The entire period elapsed between the start and end of the day reflected in the record will be considered effective work time. The time that exceeds the applicable ordinary working day will be considered, as appropriate, overtime or complementary hours.

The Ministry places the burden of proof on companies in case of non-compliance with registration obligations. In the event of non-compliance with respect to part-time workers, the contract will be presumed to have been concluded on a full-time basis, unless proven otherwise that proves the partial nature of the services.

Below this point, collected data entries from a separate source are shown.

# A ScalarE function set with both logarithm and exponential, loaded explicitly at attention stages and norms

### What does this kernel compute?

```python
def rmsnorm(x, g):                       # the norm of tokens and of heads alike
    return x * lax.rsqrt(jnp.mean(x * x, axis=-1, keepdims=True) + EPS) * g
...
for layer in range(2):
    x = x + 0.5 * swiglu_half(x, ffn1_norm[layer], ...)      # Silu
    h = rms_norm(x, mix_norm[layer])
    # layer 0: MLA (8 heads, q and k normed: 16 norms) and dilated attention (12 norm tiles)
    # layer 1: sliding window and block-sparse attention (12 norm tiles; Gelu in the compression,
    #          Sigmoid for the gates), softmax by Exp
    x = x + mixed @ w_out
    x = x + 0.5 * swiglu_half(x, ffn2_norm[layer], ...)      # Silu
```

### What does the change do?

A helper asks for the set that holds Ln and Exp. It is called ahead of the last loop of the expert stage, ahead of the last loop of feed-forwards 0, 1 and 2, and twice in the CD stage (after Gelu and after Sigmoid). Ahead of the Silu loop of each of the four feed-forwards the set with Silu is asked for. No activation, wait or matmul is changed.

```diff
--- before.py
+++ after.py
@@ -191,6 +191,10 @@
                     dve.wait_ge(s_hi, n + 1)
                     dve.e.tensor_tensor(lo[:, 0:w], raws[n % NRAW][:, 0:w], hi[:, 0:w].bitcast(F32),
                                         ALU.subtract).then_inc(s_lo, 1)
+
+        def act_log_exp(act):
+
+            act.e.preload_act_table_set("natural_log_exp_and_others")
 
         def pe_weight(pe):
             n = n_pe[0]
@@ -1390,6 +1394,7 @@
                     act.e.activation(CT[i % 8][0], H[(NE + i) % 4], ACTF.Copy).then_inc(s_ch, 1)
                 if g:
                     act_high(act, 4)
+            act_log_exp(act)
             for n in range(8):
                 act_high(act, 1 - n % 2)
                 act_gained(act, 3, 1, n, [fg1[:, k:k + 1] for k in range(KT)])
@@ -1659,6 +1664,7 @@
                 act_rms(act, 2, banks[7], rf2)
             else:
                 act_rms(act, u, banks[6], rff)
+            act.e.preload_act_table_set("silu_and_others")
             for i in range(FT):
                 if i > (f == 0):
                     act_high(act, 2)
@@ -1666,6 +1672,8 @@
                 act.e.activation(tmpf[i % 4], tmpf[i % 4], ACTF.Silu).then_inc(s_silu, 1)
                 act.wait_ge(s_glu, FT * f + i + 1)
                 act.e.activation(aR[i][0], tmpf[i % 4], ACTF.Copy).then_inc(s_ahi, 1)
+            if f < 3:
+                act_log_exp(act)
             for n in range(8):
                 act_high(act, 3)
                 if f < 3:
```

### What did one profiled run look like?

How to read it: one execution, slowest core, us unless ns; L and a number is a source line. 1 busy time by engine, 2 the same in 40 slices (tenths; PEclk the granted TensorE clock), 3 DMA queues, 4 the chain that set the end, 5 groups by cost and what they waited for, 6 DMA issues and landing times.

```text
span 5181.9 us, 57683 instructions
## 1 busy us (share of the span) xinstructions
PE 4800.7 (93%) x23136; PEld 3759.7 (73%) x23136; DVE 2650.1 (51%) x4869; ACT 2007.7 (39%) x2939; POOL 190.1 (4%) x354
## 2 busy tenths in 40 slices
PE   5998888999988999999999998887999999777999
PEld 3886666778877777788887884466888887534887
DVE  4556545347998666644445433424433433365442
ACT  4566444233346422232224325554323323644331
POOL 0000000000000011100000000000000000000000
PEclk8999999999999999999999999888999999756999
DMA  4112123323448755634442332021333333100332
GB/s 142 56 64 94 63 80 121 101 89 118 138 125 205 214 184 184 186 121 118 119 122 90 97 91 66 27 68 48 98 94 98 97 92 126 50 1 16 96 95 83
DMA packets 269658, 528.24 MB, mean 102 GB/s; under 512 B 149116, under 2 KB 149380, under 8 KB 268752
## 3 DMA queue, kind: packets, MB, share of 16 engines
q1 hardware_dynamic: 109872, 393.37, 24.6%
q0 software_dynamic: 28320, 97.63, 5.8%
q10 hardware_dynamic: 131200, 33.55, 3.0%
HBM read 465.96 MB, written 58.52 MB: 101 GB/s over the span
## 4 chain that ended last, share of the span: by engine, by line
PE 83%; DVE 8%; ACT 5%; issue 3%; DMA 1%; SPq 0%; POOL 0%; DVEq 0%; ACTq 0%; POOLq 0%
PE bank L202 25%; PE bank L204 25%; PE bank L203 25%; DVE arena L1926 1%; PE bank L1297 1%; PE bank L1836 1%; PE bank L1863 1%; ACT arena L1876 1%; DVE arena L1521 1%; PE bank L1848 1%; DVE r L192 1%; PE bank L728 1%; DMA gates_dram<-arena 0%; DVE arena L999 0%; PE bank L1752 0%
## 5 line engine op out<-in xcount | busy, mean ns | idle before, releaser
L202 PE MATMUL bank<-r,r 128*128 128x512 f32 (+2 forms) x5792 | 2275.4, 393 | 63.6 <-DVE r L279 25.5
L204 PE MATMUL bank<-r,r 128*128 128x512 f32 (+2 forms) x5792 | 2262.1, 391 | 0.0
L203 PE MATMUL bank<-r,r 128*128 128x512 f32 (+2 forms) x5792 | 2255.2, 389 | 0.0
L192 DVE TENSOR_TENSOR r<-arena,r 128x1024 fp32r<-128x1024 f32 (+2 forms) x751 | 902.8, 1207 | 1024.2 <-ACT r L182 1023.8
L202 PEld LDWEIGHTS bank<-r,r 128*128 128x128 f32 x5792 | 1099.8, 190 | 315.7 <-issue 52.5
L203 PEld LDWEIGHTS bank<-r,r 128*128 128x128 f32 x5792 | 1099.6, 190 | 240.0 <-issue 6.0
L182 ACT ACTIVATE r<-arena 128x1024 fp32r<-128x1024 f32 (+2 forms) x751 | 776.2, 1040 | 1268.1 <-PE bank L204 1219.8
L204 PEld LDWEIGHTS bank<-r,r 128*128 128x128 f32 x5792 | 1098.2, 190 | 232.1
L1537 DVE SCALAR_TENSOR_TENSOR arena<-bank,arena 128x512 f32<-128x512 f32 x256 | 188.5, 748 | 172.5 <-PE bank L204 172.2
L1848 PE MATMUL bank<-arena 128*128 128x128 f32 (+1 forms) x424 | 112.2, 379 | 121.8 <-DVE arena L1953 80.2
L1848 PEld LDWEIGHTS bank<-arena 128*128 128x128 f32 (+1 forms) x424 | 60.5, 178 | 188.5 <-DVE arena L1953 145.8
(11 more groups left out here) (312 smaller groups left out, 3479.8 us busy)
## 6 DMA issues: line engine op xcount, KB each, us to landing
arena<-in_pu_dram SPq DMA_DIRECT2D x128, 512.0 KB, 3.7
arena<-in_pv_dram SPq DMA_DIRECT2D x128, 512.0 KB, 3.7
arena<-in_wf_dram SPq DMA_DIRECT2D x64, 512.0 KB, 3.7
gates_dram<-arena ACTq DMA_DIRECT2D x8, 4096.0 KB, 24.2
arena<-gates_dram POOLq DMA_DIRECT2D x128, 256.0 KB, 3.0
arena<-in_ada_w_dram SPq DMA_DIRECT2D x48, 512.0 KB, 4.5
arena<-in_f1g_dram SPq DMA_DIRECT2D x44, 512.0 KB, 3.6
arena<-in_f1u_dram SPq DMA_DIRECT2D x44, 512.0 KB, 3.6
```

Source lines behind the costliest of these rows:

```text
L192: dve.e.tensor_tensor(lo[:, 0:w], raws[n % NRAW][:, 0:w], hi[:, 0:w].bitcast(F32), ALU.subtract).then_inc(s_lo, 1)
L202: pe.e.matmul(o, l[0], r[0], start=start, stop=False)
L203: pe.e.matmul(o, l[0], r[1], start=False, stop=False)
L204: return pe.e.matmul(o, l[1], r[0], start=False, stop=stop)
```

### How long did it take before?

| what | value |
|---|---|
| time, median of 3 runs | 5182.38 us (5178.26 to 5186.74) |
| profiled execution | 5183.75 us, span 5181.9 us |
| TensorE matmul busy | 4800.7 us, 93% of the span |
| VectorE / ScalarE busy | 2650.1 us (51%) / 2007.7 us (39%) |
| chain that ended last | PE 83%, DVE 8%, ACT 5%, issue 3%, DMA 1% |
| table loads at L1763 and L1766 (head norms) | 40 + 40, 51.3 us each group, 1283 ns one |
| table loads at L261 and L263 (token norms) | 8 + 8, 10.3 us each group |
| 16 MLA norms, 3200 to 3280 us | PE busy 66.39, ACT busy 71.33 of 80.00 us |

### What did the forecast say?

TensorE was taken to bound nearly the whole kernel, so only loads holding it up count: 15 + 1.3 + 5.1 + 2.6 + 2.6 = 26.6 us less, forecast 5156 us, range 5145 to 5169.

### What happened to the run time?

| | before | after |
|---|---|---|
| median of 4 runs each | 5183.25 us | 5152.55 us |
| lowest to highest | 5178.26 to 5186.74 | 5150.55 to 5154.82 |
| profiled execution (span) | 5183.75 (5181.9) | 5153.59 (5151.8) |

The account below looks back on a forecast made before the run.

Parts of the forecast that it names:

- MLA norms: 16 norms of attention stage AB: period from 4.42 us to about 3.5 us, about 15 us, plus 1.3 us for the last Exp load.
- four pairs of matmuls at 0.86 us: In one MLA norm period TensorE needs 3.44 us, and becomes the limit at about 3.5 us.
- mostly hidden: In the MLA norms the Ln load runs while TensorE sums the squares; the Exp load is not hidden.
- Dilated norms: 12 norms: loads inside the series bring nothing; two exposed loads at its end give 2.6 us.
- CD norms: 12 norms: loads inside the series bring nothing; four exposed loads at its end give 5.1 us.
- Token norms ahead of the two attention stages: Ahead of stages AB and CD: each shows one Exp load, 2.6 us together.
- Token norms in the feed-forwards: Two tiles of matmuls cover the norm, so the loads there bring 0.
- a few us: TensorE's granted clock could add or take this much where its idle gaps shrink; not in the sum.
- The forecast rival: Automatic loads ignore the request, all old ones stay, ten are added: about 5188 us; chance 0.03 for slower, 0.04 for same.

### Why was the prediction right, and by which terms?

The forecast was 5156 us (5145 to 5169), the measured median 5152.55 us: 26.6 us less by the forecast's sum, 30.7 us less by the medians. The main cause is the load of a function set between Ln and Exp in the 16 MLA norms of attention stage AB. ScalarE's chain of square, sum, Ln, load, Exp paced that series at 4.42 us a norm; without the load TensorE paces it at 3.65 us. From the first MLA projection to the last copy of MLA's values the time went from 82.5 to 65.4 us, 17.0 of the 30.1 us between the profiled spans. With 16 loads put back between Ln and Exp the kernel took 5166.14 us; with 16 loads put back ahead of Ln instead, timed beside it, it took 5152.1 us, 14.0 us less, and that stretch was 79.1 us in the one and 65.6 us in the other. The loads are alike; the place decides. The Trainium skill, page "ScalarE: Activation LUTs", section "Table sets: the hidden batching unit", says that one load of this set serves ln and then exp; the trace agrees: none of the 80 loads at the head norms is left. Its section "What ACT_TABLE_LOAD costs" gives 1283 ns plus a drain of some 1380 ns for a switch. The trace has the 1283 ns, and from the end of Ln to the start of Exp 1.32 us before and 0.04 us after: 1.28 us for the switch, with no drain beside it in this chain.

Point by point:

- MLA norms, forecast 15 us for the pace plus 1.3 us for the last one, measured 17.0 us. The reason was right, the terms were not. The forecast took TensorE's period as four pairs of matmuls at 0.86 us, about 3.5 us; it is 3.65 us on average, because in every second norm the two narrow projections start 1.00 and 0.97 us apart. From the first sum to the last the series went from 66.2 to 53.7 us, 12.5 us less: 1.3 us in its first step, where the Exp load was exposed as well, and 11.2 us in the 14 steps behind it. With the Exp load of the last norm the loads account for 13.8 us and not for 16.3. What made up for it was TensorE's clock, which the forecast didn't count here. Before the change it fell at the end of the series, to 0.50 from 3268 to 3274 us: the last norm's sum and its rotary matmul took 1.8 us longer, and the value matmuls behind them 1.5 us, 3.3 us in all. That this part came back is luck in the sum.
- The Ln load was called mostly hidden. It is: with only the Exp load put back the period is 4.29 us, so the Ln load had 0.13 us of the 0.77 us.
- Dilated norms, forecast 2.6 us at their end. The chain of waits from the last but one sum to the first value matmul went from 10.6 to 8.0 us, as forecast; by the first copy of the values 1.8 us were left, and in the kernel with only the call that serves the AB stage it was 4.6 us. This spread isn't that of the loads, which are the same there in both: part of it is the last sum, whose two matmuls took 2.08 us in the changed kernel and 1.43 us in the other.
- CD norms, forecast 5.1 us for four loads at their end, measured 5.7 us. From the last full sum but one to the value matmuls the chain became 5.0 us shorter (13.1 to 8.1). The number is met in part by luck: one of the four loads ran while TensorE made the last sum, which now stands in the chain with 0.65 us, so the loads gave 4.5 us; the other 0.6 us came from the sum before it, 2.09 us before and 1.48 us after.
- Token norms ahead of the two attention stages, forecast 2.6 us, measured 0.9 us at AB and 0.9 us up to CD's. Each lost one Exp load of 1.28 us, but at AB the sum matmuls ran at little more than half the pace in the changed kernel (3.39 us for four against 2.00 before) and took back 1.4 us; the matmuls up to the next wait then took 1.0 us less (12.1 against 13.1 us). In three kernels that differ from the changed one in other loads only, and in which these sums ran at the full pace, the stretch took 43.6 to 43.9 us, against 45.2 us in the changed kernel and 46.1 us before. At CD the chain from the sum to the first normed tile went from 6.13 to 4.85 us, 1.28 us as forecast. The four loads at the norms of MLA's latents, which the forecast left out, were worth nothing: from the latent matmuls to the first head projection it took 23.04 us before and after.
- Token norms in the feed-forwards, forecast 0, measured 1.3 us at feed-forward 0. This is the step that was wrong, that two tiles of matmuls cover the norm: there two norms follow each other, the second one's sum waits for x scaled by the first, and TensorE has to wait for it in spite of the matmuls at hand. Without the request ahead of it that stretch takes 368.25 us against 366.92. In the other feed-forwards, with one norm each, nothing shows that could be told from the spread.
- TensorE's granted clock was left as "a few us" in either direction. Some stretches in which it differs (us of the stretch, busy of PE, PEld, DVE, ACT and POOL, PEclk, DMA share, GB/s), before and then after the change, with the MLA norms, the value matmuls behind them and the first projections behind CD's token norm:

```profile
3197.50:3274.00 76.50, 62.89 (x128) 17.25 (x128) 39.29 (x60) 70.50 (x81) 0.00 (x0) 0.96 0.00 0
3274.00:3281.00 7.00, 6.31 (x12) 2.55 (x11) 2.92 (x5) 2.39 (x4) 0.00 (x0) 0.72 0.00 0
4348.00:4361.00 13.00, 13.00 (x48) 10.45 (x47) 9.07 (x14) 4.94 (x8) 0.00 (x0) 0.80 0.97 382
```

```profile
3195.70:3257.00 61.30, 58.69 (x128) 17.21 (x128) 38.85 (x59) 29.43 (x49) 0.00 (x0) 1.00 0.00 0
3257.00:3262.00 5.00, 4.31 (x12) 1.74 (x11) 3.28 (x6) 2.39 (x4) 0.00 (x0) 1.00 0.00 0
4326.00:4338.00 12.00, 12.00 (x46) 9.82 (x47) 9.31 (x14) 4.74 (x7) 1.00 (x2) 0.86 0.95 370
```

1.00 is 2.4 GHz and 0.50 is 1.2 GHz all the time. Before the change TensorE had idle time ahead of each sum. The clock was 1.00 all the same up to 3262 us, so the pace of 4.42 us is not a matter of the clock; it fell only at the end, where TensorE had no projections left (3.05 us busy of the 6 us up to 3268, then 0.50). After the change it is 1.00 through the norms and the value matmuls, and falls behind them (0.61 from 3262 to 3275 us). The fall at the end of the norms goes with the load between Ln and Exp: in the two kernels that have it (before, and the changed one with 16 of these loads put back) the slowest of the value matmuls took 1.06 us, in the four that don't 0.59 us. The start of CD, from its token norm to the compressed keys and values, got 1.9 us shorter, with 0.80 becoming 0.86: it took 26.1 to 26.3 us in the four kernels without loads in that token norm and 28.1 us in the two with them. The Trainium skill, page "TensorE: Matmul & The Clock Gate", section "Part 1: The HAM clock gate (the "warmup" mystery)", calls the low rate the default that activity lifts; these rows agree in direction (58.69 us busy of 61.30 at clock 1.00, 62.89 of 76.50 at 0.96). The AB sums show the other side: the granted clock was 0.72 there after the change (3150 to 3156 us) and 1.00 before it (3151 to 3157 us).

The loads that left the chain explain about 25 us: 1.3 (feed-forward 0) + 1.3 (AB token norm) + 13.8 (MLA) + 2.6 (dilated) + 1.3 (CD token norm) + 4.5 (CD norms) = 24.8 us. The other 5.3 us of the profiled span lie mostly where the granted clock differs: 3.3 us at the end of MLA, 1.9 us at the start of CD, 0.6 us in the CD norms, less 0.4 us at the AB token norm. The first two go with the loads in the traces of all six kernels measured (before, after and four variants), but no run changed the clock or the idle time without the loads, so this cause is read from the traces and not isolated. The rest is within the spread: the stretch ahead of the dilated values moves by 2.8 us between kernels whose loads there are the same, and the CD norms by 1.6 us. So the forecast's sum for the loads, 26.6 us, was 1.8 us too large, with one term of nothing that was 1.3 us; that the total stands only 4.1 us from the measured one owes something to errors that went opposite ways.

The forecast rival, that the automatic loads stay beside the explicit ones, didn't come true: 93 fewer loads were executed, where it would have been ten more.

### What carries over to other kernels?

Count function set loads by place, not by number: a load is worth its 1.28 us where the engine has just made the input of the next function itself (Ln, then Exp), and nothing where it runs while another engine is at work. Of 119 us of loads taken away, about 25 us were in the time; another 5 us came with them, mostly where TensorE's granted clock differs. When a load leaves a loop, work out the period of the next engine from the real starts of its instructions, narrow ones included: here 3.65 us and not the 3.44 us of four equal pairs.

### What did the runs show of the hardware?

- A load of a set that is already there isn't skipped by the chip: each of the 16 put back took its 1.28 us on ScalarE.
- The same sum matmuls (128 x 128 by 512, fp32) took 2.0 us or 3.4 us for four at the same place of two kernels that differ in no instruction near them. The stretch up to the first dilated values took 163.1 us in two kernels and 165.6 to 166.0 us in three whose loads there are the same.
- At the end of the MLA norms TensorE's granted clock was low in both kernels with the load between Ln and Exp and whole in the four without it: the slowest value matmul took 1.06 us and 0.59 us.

PART-TIME CONTRACTS: PROPORTIONAL INCREASE IN SALARY

The Working Document does not contemplate exchanging ordinary working hours for extraordinary working hours, that is, an increase in overtime hours to compensate for the reduction in ordinary working hours. This point had already been advanced by the Secretary of State for Labor, Joaquín Pérez Rey, who “flatly” ruled out this exchange, although he believes that it is possible that someone (predictably businessmen) will put it on the table.

According to the draft, part-time contracts with a work duration equal to or greater than 38.5 hours per week in 2024 or 37.5 hours in 2025 will automatically become full-time employment contracts.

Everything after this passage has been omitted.